タム ベトナム市場に関心を持つ日本人投資家は多いし、実際、これまで多くの日本人投資家にも会ってきた。機関投資家、ファンド、個人投資家、口座開設のための旅行者などだが、ベトナムを訪れる投資家の数に比べて、投資金額、口座はそんなに多くない。将来、有望な投資家の一つとして期待している。マーケットは一たんは下落したが、最近少し戻してきている。日本の株式市場は我々よりも何十年もの経験がある。日本人投資家はベトナムにたくさん投資することによって、ベトナム証券取引所の発展に貢献することもできる。

――日本の投資家がベトナム市場に参加するにあたり、ディスクロージャーやマーケットの透明性、あるいはマーケット情報が強化される必要があると思うが…。

タム 現在、我々はディスクロージャーや市場の透明性について各国の基準に沿う形でルール作りを進めているところだ。そのルールに従って、ディスクロージャーや市場の透明性を当然高めていくつもりだ。昨年、世界貿易機関(WTO)に加盟したし、今後、そういったところをもっと強化しなくてはいけない。そうすることで市場が効率的になり、日本の投資家のみならず、全ての外国人投資家にとって魅力的なものになるのではないか。こういった点を今後強化していきたい。
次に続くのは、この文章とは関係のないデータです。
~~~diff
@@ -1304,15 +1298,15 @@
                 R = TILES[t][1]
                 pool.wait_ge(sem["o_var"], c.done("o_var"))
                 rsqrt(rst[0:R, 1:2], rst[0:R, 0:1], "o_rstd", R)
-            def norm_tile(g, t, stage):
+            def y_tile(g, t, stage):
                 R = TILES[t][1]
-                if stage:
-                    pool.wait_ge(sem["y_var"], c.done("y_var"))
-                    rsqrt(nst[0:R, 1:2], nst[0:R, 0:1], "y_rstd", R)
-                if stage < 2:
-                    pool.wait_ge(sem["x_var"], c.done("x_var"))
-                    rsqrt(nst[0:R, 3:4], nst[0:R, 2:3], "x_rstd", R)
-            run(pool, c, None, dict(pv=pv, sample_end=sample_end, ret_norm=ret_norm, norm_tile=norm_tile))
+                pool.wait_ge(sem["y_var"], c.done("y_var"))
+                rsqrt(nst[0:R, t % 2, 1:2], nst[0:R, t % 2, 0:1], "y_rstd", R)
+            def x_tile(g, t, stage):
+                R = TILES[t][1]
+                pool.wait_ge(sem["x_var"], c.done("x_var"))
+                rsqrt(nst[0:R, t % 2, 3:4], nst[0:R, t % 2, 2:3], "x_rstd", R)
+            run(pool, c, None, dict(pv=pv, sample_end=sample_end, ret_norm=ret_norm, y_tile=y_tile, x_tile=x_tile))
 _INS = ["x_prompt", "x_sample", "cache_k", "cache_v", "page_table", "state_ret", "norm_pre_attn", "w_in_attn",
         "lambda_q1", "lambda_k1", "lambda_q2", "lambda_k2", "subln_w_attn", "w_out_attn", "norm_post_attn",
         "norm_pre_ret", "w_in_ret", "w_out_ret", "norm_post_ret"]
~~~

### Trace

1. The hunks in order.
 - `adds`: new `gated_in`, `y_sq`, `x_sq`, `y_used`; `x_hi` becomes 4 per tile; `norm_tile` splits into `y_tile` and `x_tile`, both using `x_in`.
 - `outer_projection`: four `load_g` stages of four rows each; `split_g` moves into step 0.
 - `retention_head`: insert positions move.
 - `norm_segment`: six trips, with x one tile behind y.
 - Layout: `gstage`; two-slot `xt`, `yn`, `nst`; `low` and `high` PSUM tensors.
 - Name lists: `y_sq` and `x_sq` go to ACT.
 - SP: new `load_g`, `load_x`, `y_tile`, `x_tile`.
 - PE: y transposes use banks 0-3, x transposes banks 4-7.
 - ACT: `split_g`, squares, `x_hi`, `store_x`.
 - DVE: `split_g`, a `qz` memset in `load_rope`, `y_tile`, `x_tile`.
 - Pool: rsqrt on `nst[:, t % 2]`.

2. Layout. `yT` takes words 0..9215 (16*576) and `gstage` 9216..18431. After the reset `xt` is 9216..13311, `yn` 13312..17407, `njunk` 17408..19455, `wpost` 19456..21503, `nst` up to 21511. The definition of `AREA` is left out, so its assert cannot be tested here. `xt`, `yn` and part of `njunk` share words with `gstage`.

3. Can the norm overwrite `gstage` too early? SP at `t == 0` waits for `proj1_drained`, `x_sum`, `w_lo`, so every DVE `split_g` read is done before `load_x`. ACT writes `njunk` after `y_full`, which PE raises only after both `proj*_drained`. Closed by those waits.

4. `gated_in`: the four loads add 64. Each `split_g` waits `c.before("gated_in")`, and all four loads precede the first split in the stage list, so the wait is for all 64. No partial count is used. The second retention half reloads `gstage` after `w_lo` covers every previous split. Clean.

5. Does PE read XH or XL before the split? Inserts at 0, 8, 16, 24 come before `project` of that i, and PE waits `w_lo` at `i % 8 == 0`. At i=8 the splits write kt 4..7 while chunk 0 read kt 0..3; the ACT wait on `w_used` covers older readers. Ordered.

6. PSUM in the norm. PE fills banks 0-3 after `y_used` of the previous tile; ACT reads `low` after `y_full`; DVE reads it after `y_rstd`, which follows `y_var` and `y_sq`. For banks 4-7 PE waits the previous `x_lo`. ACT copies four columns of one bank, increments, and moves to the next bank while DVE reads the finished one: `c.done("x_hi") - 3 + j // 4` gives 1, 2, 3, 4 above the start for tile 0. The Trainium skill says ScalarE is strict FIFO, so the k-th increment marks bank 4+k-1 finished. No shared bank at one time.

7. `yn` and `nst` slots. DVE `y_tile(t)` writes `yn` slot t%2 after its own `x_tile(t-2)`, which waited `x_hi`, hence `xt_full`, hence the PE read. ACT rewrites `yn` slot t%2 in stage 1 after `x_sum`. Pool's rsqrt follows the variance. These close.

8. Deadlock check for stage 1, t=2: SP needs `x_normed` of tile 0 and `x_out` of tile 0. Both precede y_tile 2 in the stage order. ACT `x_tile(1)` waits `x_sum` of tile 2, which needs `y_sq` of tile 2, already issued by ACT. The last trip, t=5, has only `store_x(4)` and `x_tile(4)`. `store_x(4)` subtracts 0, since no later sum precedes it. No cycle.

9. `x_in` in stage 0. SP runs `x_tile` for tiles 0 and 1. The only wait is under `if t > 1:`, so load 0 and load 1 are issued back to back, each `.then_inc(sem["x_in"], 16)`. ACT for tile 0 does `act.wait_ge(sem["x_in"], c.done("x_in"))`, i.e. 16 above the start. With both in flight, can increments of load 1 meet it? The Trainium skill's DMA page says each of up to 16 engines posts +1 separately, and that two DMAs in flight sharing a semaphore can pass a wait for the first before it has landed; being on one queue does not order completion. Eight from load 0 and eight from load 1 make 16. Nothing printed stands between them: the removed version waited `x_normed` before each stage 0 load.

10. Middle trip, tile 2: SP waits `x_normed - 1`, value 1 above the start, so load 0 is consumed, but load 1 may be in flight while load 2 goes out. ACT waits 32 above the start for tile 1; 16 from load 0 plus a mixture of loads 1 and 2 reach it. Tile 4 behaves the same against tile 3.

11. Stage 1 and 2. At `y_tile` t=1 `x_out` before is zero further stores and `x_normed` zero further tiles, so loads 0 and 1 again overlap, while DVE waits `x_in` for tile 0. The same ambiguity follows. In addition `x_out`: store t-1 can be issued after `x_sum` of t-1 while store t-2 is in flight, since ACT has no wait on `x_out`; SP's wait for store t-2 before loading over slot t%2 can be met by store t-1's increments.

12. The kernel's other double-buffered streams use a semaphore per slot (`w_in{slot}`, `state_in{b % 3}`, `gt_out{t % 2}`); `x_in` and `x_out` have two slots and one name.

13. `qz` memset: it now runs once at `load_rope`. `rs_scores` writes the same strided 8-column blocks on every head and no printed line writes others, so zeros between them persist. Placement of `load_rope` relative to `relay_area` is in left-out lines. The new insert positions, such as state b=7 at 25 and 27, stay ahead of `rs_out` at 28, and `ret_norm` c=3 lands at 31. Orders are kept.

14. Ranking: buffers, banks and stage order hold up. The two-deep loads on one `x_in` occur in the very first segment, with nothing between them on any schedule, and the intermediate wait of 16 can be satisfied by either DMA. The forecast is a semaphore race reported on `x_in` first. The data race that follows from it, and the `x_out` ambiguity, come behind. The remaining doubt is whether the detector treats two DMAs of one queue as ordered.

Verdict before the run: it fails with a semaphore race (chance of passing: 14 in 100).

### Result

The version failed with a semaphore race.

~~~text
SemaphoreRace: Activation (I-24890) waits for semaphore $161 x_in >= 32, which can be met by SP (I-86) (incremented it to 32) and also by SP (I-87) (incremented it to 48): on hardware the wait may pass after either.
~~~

――日本の投資家は新規上場に興味を持っている。今年、新規上場する国営企業は何社ぐらいあるのか…。

タム 国有企業が株式化し株式会社になった例がこれまでにも数多くあった。今年、国営大手銀行のベトコムバンクも株式化を実施中で、年内上場に向けて手続きを進めている。それ以外の国有企業のIPOだと、携帯電話キャリアのモバイフォンとか投資開発銀行、農業地方開発銀行なども年内か来年初めに株式化する予定だ。もう少し規模の小さいところも株式化する予定だし、すでに株式化し株式会社になったところも年内になんらかの増資をするのではないかと思っている。

――ベトナムの株式指数の今後の見通しは…。

タム 現在、政府が短期的、長期的に実施している経済政策に照らして考えれば、長期的にはベトナムの株価指数は上がっていくのではないか。短期的には、さまざまな資金の動きなどで上がったり下がったりは当然あり、上げ一辺倒というわけにはいかない。しかし長期的には、経済の成長とともに株価指数もやがては上昇していくと考えている。